Yeah this forum has been great. After my first real break up I found my way to NC on my own, but only after much, much agony and needless self-torture while naively trying to maintain a friendship with my ex. People coming here immediately after break ups are in a great position to cut out a lot of that pain if they run with the advice we give.

 

I think this is better than talking with friends in some ways. Because of the anonymity we can offer more no bullsh*t advice, which is sometimes exactly what people need. Sometimes with well-meaning friends there's a little too much "Oh, well if you love her, and if you think she's the one, then go after her!" kind of thing.

 

On the other hand, people here are also really, really understanding of the grieving process and the patience required. I've had friends say "Nevermind, onwards and upwards, you'll find someone new!" after just two or three days after a break up.
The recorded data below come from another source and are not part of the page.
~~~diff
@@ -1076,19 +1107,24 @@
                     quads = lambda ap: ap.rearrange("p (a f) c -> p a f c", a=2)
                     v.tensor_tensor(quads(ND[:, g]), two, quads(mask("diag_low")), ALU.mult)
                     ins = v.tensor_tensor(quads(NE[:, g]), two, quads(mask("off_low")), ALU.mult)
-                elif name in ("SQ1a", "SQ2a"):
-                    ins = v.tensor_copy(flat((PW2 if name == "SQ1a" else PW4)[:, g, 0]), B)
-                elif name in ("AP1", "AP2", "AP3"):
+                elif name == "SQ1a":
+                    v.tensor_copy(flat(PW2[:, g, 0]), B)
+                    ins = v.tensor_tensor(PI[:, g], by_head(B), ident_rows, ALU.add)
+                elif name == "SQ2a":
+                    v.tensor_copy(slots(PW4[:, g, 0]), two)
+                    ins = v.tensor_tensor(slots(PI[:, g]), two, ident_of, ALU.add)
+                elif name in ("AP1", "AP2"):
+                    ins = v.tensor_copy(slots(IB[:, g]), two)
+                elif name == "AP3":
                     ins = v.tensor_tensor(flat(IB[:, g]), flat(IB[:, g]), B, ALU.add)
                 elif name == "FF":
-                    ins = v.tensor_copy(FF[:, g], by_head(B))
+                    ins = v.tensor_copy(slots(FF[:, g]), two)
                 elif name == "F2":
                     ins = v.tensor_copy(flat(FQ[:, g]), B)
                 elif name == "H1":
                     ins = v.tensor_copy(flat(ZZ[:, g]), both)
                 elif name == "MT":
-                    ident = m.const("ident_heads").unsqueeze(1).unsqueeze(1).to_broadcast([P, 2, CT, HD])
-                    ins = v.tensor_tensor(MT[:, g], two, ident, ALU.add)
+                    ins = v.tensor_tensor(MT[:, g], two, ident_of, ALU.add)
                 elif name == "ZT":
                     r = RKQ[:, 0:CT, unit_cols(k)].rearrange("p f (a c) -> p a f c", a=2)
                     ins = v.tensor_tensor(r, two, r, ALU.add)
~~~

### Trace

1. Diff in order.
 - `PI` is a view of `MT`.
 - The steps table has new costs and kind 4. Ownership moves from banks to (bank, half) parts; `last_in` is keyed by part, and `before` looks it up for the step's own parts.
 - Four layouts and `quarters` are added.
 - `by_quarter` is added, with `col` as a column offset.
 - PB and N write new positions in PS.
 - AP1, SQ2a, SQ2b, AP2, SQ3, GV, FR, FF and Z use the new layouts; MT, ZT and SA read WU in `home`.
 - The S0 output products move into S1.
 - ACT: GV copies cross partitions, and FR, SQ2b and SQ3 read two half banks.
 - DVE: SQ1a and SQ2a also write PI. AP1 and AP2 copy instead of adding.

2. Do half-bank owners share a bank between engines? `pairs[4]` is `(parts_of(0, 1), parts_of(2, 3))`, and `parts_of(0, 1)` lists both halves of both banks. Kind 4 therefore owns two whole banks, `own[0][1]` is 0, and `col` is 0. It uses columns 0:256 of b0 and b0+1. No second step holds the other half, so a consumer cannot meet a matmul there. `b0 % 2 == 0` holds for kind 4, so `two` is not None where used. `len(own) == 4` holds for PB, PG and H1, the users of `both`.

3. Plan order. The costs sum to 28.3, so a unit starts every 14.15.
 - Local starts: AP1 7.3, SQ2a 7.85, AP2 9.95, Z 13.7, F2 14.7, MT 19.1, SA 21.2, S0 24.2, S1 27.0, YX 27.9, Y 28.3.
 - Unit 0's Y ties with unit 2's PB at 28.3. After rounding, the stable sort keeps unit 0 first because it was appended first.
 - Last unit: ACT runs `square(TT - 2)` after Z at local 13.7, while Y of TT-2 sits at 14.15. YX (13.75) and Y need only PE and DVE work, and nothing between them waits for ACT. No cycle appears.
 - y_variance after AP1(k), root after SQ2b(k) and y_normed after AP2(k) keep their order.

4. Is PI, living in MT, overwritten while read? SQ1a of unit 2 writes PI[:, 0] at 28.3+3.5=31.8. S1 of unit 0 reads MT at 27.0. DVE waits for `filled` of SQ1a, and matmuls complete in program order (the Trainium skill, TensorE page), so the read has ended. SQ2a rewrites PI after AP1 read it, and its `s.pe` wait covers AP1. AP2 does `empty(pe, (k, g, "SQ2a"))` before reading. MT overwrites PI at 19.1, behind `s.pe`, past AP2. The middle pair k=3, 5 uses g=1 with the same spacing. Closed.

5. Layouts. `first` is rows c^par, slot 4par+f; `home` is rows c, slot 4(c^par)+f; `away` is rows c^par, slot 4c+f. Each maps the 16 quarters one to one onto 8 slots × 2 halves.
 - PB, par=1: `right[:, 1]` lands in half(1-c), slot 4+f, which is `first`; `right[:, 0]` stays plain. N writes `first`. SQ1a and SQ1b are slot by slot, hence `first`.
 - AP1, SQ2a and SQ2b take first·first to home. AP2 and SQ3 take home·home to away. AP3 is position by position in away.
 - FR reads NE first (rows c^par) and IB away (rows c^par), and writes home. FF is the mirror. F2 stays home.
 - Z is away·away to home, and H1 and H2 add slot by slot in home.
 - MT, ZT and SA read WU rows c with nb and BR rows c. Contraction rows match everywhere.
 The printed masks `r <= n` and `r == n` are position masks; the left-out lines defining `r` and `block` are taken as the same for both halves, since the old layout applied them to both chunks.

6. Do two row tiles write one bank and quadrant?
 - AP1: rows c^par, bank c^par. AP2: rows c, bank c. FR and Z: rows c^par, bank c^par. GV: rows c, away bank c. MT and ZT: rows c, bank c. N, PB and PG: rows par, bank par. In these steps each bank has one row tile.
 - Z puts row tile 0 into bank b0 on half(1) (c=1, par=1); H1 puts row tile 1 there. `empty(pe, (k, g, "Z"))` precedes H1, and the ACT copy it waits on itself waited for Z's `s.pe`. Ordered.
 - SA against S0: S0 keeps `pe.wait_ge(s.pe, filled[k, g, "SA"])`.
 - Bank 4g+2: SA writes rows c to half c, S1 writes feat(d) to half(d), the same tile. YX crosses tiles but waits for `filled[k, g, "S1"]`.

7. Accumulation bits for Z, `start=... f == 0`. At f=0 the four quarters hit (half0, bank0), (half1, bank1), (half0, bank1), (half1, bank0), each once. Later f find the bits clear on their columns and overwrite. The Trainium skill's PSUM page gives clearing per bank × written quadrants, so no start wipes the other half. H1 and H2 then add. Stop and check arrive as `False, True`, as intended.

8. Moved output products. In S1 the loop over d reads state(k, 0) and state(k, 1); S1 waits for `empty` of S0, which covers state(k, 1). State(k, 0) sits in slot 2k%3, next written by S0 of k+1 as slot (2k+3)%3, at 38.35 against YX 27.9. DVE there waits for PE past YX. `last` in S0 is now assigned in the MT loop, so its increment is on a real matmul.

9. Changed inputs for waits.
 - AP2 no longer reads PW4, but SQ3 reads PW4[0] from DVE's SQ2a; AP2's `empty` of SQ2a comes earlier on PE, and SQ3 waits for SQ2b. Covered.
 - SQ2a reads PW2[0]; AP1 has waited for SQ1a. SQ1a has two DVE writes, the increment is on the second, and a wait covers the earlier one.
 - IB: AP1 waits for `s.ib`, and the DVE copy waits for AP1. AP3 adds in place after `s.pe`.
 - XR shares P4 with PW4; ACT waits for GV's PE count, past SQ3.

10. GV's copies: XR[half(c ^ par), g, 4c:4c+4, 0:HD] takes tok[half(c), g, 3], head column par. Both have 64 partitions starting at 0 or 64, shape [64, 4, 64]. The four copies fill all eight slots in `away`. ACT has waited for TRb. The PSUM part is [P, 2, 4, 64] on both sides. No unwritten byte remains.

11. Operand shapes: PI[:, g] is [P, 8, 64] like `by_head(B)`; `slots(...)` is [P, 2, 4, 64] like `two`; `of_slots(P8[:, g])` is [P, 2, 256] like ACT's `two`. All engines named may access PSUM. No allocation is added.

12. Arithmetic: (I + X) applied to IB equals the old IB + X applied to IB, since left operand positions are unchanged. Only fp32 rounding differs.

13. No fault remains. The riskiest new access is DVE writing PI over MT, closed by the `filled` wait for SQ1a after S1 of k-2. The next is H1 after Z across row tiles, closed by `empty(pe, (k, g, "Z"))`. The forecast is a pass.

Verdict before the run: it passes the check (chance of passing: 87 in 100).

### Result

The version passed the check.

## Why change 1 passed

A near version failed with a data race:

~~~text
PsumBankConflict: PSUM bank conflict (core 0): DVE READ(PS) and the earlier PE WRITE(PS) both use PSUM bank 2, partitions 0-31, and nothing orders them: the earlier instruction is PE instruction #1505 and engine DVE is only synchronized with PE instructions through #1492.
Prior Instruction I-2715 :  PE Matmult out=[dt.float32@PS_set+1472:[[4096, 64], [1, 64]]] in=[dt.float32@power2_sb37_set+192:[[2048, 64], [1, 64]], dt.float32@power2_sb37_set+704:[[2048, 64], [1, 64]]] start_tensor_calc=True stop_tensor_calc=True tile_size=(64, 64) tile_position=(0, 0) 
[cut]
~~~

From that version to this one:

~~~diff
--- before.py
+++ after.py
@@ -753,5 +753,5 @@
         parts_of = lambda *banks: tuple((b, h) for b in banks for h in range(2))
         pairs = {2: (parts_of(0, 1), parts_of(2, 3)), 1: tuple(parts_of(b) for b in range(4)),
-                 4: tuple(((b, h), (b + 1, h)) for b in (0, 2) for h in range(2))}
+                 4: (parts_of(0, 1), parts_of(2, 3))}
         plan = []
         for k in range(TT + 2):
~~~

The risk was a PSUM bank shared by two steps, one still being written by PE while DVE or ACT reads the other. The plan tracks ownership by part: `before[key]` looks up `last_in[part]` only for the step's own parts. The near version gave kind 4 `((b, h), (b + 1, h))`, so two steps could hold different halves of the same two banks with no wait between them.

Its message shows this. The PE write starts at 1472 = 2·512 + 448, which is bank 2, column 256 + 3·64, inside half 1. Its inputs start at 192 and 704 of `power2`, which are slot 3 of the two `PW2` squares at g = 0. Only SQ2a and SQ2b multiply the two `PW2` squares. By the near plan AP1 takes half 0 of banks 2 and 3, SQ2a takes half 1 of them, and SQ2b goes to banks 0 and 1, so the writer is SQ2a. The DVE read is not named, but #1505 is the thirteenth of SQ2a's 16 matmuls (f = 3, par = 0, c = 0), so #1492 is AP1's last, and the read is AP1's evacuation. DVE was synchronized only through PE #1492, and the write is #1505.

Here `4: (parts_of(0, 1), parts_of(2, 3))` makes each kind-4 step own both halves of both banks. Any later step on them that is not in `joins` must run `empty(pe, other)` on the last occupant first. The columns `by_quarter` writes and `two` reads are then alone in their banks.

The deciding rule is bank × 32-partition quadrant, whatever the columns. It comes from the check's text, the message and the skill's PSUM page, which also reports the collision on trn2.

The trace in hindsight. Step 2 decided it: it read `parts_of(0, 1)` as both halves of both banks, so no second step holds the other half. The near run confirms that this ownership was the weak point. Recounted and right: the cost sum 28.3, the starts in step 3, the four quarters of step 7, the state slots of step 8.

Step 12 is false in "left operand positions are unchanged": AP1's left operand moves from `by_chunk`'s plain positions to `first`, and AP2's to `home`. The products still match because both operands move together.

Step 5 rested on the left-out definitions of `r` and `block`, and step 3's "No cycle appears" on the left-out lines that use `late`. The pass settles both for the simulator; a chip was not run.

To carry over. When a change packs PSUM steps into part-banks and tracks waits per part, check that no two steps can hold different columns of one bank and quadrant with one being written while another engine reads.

I've even seen friends "like" changes in other people's relationship statuses and post things like, "Ohh you're back on the market!" Sadly, when you're grieving, even close friends sometimes don't really understand or want anything to do with that sadness, but people here are either going through it or have been through it recently enough that there's massive amounts of empathy underlying everything we say.

 

And, frankly, in those dark, terrible days in the first couple weeks post-break up you are going to be obsessing whatever happens, no doubt about it. If you obsess on Loveshack rather than over-loading your friendships or, God forbid, trying to use your ex as a source of support, then that can only be a good thing.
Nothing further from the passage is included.